Pork production in Cuba fell by almost 90% in four years

Pork production in Cuba fell by almost 90% in four years

HAVANA, Nov 21. Pork production in Cuba fell by almost 90% in four years and Spain has taken advantage of this decline to become the main exporterof the product to the Island, according to the Institute of Foreign Trade of the Iberian nation (ICEX), on its exports and investments.

The ICEX study, titled “The pork sector market in Cuba”, reveals that pork production on the Island decreased by almost 90% between 2018 and 2022, when 15,000 tons were obtained, according to that Spanish entity. .

According to official figures from the Cuban State, almost 200,000 tons of pork were produced on the Island in 2018. Four years later, the authorities announced a goal of 26,000 tons, but the state press has not published the production obtained.

The report from the Spanish Institute points out that the economic crisis that Cuba is going through affects all aspects of the country’s life and significantly affects animal husbandry.

As the report points out, the majority of companies dedicated to livestock production are in state hands. “There is also a recently created mixed company that is dedicated to this sector,” the report notes.

In September 2022, the official press reported that the Carne D’Tres MSME was the first private company in Cuba authorized by the Government to receive foreign investment.

Meat production in Cuba is also mainly in the hands of state companies and some with foreign participation, according to the document.

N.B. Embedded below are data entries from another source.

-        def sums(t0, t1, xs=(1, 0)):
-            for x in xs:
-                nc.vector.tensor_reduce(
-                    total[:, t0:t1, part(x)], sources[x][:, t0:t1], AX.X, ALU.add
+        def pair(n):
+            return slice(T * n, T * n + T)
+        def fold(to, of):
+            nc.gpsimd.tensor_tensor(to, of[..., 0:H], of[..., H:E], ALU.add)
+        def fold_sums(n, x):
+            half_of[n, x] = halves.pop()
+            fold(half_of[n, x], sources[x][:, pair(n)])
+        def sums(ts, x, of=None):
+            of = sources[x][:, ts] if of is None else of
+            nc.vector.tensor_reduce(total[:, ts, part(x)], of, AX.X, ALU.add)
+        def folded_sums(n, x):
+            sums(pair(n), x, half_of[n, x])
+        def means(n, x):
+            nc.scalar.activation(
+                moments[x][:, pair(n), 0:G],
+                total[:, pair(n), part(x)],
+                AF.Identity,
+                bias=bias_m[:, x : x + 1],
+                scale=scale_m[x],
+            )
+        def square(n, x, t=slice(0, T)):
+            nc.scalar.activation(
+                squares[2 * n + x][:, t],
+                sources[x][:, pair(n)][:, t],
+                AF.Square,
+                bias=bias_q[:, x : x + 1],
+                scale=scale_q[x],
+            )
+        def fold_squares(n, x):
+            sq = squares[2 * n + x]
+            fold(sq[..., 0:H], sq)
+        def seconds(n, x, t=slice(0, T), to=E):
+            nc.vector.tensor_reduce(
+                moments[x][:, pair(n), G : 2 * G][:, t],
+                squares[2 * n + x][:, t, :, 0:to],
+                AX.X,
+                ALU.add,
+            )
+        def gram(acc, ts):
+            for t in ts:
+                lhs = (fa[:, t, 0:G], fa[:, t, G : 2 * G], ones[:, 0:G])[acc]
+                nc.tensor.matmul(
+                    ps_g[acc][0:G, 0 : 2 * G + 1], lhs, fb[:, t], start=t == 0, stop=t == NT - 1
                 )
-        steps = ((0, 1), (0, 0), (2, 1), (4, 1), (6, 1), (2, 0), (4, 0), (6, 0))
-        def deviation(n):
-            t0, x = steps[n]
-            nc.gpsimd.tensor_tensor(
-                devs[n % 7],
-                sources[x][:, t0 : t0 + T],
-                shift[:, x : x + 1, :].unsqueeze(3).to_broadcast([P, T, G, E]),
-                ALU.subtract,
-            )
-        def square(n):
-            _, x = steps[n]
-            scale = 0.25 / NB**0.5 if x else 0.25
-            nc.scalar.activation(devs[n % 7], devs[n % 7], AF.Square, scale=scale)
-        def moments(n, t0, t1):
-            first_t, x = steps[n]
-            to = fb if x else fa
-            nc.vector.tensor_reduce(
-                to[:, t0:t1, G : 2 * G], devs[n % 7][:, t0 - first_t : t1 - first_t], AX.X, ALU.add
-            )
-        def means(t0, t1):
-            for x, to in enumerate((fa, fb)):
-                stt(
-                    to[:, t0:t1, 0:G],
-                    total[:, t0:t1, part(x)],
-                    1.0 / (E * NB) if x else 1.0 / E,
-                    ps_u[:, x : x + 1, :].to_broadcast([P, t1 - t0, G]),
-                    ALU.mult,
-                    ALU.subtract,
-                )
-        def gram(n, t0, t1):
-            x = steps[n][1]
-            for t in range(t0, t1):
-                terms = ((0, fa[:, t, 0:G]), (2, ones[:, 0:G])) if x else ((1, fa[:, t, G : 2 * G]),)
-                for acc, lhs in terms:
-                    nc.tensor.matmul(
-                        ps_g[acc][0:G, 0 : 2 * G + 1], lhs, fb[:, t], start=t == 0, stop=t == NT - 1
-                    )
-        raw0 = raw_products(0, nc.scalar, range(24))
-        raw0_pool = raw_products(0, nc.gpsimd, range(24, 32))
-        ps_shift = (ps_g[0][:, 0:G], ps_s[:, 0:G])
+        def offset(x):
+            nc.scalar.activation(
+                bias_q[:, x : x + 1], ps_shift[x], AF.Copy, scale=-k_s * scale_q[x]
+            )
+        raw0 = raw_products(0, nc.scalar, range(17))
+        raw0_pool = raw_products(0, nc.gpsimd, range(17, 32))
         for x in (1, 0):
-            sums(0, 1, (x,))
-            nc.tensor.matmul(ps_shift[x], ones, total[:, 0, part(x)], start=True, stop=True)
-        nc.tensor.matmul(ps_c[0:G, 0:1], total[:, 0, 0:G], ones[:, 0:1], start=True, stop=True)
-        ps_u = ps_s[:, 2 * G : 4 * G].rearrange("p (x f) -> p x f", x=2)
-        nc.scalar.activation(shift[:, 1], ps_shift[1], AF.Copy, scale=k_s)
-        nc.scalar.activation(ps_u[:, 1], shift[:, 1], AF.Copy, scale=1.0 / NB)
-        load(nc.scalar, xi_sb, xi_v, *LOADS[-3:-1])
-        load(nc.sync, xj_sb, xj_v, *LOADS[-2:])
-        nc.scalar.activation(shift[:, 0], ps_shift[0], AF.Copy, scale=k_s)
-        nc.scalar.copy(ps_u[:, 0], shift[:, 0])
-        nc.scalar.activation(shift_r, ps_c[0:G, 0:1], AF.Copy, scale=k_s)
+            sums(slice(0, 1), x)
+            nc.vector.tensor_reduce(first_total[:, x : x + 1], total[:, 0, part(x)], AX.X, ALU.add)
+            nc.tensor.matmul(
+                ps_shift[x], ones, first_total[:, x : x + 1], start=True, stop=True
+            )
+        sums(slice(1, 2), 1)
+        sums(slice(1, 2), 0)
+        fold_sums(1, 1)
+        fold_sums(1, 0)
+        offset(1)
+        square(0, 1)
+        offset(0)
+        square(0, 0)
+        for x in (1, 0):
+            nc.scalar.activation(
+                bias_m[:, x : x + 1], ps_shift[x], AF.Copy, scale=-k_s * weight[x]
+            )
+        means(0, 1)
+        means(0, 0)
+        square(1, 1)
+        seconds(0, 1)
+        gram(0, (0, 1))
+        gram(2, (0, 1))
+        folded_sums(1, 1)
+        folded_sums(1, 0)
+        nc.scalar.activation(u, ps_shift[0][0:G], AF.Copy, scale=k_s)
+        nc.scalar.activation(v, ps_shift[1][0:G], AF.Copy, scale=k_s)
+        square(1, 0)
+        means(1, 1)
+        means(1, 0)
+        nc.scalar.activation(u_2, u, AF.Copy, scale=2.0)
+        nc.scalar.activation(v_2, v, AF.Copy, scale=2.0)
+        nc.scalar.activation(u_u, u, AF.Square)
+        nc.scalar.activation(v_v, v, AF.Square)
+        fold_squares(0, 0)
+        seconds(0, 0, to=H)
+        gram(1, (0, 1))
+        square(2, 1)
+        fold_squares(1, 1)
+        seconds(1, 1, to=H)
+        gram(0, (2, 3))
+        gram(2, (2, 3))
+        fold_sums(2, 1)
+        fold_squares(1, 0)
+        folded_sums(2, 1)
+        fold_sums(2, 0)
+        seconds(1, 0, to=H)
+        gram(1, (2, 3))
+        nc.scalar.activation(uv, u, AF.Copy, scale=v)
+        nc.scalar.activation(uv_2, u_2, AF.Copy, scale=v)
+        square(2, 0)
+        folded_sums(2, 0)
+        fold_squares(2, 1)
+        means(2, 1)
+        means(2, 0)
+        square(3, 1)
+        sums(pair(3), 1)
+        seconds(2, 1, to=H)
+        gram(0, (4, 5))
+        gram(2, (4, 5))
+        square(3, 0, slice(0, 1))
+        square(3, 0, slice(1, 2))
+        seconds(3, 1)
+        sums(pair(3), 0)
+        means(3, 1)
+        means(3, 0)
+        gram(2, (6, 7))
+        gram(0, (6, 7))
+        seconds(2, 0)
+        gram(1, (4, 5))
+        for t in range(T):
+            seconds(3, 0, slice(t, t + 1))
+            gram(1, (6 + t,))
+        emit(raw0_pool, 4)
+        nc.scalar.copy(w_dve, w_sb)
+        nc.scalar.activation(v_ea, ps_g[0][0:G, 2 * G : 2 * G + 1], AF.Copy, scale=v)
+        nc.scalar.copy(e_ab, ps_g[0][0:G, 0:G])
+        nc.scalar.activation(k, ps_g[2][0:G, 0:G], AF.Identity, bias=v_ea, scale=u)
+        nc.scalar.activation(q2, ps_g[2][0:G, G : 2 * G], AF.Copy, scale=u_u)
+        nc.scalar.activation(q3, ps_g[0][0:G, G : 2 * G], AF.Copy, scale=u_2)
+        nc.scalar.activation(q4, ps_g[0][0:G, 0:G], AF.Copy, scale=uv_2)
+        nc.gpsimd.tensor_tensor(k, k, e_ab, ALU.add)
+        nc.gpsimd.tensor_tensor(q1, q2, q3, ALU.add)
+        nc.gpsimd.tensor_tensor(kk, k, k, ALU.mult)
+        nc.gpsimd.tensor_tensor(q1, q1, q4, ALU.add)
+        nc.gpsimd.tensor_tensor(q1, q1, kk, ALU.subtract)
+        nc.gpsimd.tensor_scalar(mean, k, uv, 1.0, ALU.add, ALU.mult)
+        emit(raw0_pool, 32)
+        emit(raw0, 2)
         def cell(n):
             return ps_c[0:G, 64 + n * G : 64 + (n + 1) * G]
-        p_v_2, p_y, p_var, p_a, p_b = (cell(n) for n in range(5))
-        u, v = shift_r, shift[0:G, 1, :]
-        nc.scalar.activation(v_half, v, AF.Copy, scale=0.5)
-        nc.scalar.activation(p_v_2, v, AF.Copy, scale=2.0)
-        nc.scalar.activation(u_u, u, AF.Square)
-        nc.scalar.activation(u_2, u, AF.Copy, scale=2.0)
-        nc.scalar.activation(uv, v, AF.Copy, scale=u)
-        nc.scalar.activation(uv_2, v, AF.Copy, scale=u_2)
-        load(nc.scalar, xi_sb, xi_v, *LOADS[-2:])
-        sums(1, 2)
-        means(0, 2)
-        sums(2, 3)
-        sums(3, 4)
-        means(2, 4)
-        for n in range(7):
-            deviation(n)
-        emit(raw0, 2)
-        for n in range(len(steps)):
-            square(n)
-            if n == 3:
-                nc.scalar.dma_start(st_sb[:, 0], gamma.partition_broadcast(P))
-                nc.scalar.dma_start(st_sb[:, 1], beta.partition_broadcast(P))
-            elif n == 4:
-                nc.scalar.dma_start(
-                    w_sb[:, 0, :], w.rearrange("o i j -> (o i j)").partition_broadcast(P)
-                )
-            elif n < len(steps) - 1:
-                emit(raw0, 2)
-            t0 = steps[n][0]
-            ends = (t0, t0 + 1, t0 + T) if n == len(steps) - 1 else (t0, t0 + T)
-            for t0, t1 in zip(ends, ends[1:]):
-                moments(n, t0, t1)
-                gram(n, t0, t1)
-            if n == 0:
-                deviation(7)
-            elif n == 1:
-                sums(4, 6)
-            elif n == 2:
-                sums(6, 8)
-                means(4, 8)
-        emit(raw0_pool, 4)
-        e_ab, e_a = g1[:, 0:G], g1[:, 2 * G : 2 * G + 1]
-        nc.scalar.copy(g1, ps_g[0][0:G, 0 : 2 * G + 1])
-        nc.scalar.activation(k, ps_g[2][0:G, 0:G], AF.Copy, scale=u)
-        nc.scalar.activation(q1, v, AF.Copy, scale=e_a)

For this reason, the main source of supply of pork is imports, which, according to the ICEX, increased from 10 million dollars in 2018 and 40 million in 2022.

The main supplier of pork to Cuba in 2022 was Spain, according to the ICEX. A report from the Spanish entity from November last year maintained that “pork meat” had been the most exported product from Spain to Cuba from January to September 2022.

According to this ICEX report, the second largest exporter of pork to Cuba is Canada, and Brazil is in third place.

Until 2021, Spain and Canada exported similar figures of pork to Cuba, but in 2022 the Iberian nation’s exports increased. That jump was due “to subheading 0203.29, relating to frozen pork,” according to the report.

But that amount of imported pork, which quadrupled in four years, does not reach the tables of most Cubans. According to the report itself, “the main factors behind the demand for pork currently are: tourism and the consolidation of the middle class.”

For Cubans, pork has become a luxury item that those who do not receive remittances from abroad cannot afford. The average salary of a worker, which is around 4,000 pesos, is not enough to purchase the meat that used to be very present in the population’s diet and whose consumption was traditional at the end of the year.

At the moment, in Santiago de Cuba it is sold for 500 pesos; In Holguín, the price is around 380 pesos, but it is scarce. In Havana, it already exceeds 600 pesos.

In September, a Cuban MSME began marketing imported pork at 650 Cuban pesos per pound and, as another of these businesses did in Havana, but with chicken, it sold the product in the middle of the street, directly from the refrigerated container that left the port. .

In October, it emerged that the already low goal of producing 27,000 tons of pork in 2023 would be difficult to meet. As is usual in official discourse, the state press blamed the probable non-compliance on the US embargo.

Days before, the state press had reported that the Granma Provincial Pork Company owed thousands of pesos in freely convertible currency (MLC) to pork producers. Producer Alejandro Sosa Rodríguez denounced that he had been waiting since last February for payment for the meat that he sold to the state company after signing a contract.

The entity proposed to pay the debt with the feed used to feed the pigs, but the farmer learned that the type of feed with which they proposed to pay him had been in deficit for more than a month.